(RECORDS PROVIDED begins)

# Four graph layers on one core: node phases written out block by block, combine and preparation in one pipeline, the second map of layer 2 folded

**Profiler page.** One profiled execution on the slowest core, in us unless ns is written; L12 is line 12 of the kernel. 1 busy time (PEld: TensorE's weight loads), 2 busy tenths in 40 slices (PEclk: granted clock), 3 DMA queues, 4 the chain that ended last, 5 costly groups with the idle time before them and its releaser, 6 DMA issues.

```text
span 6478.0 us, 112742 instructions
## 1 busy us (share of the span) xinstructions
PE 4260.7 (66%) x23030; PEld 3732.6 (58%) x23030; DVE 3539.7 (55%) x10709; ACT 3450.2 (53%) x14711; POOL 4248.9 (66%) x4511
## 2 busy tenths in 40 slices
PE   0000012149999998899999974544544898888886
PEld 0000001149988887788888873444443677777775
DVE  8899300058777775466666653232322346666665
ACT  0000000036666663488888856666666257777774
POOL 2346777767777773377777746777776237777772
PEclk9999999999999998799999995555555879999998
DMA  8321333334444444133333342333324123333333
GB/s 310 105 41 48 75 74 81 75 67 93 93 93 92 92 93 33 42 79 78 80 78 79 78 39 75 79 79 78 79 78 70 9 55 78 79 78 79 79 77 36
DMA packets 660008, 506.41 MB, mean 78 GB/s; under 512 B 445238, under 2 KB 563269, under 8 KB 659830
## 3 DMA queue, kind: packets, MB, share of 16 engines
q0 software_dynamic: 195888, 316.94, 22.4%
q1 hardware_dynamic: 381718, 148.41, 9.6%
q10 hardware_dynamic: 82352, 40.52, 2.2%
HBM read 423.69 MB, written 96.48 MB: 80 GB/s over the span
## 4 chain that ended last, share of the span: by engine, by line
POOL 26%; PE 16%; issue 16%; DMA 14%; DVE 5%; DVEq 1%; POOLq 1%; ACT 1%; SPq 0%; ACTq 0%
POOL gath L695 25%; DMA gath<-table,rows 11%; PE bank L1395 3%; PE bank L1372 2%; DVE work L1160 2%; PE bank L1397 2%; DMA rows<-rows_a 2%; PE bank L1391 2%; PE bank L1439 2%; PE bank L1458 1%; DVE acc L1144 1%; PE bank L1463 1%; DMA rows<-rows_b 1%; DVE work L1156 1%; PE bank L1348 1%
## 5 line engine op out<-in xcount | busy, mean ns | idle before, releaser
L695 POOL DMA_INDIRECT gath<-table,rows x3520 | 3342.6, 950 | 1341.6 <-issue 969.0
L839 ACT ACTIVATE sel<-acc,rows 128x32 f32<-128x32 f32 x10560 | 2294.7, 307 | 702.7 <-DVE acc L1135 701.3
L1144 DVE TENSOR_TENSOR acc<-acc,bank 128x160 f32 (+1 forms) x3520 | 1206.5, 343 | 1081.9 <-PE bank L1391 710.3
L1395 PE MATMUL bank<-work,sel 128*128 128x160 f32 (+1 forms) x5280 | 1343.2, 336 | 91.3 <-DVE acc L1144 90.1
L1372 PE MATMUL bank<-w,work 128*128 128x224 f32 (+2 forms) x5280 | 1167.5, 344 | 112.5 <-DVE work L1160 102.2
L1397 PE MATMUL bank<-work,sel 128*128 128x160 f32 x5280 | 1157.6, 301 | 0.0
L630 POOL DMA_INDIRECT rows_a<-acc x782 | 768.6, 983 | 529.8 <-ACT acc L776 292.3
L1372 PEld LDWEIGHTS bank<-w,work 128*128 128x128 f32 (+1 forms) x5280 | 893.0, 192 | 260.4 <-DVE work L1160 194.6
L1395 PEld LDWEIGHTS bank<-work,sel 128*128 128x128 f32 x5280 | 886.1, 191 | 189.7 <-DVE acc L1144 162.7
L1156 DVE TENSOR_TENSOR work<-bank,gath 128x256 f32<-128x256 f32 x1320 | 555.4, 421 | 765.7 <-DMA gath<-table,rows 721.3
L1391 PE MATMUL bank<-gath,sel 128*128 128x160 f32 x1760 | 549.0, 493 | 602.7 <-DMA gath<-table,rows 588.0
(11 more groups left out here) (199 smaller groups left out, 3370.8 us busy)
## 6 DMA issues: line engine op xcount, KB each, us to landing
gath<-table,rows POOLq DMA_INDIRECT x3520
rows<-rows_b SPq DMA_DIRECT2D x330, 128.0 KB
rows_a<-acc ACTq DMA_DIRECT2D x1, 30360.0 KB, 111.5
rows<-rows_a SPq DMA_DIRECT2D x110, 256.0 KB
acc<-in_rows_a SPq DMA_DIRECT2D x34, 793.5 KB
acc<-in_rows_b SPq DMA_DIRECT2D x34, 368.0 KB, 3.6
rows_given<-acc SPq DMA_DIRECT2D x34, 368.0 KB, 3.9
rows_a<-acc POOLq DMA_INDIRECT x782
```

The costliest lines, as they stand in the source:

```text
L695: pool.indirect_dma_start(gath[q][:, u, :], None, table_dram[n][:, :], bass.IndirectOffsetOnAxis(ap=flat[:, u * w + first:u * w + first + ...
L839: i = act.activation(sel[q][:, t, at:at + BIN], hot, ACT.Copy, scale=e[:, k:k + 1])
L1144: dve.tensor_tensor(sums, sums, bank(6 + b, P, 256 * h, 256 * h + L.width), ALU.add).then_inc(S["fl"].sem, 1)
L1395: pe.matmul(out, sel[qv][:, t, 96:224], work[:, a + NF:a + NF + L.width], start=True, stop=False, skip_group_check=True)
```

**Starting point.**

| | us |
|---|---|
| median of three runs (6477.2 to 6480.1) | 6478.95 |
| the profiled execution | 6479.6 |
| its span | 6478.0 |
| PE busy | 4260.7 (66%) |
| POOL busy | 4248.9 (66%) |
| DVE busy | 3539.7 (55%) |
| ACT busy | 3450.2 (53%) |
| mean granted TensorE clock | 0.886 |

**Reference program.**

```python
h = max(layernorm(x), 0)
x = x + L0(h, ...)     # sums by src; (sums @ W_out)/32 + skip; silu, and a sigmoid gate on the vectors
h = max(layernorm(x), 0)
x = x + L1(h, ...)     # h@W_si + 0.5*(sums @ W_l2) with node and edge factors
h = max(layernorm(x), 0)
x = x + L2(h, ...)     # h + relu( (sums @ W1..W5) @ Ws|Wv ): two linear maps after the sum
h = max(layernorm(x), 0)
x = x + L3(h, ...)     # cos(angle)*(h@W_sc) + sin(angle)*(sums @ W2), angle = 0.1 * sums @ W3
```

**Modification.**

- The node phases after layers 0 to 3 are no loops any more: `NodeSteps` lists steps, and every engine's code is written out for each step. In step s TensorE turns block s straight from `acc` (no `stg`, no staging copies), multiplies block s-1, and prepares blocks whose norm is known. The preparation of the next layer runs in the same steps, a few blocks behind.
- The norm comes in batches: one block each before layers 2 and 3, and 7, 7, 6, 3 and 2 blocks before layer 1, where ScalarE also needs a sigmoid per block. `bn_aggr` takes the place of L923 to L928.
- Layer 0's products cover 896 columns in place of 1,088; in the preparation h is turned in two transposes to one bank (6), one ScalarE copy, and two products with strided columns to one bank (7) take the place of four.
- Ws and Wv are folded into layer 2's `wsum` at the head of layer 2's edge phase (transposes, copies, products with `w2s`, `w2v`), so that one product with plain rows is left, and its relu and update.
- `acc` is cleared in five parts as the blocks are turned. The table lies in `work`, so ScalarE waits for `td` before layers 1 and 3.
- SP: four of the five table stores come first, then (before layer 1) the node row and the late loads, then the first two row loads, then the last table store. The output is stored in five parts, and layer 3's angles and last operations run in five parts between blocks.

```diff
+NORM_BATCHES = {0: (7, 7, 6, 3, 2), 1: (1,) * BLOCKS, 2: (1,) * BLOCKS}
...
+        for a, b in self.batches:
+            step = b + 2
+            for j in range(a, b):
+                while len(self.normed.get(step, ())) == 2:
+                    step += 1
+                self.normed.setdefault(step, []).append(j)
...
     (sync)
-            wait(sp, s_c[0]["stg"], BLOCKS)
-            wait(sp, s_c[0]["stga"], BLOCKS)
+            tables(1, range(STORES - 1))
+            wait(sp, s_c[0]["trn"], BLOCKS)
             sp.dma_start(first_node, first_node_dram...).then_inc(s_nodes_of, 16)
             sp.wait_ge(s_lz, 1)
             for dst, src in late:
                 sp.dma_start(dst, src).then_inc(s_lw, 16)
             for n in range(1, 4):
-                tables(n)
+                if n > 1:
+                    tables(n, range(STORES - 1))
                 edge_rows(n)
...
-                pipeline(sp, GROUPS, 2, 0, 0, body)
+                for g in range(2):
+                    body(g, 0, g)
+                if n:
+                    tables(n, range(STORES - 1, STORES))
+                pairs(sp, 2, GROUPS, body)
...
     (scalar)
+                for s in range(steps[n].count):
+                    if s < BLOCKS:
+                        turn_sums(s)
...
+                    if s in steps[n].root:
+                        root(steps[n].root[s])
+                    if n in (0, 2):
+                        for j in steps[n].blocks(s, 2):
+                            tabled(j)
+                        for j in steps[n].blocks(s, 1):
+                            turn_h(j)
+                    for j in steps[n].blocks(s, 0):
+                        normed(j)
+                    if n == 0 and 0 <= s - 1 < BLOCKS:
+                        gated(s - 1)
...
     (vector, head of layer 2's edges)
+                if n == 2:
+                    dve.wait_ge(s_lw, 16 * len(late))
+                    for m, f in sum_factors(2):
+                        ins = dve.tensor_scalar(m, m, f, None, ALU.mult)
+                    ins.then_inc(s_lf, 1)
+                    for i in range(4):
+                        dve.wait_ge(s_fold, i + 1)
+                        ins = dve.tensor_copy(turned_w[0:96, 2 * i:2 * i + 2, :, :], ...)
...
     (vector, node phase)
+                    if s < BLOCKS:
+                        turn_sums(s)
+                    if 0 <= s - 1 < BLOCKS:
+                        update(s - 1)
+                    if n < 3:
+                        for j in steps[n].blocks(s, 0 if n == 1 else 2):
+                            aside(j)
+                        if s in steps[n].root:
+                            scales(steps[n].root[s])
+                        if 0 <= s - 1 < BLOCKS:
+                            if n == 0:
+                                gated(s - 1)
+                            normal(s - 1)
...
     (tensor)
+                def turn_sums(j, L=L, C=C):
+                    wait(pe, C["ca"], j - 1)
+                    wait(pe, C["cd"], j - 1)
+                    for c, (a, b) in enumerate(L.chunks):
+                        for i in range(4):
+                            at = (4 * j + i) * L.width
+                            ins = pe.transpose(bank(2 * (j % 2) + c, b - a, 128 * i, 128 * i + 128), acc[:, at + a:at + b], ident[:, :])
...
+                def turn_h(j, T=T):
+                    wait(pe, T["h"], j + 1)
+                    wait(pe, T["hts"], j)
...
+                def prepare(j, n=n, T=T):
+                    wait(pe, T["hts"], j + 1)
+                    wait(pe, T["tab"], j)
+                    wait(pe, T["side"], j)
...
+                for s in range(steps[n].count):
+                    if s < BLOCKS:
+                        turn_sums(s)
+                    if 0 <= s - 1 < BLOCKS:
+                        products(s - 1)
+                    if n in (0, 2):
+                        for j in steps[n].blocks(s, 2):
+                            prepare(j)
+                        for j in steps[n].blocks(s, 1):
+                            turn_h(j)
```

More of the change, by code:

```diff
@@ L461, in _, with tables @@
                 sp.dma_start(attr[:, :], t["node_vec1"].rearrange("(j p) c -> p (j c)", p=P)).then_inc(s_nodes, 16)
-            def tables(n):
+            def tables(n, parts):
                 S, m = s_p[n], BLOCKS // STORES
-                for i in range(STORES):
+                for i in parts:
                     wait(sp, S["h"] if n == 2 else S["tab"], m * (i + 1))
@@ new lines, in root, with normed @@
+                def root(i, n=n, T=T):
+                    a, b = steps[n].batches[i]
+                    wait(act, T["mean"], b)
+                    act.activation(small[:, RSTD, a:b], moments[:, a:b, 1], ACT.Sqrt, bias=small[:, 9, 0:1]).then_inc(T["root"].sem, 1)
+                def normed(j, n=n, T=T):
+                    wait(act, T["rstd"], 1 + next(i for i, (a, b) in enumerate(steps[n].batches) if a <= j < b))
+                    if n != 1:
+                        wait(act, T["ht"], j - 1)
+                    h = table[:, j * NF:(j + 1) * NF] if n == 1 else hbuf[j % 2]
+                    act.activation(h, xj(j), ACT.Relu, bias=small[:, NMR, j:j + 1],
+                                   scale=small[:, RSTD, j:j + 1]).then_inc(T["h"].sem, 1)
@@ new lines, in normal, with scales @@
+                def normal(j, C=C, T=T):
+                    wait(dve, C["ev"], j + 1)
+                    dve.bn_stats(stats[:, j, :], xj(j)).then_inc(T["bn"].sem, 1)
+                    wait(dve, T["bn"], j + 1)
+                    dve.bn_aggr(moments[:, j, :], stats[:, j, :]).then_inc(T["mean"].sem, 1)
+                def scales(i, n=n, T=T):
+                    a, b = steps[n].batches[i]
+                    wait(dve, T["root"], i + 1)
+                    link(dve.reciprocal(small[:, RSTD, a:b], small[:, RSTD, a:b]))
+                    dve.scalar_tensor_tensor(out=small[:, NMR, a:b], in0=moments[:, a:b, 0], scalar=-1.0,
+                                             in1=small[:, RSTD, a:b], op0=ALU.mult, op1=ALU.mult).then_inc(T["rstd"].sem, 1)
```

(RECORDS PROVIDED ends)

WORK INSTRUCTION
Report how many lines of the records above contain the word "body", and give only that number.

FINAL ANSWER
3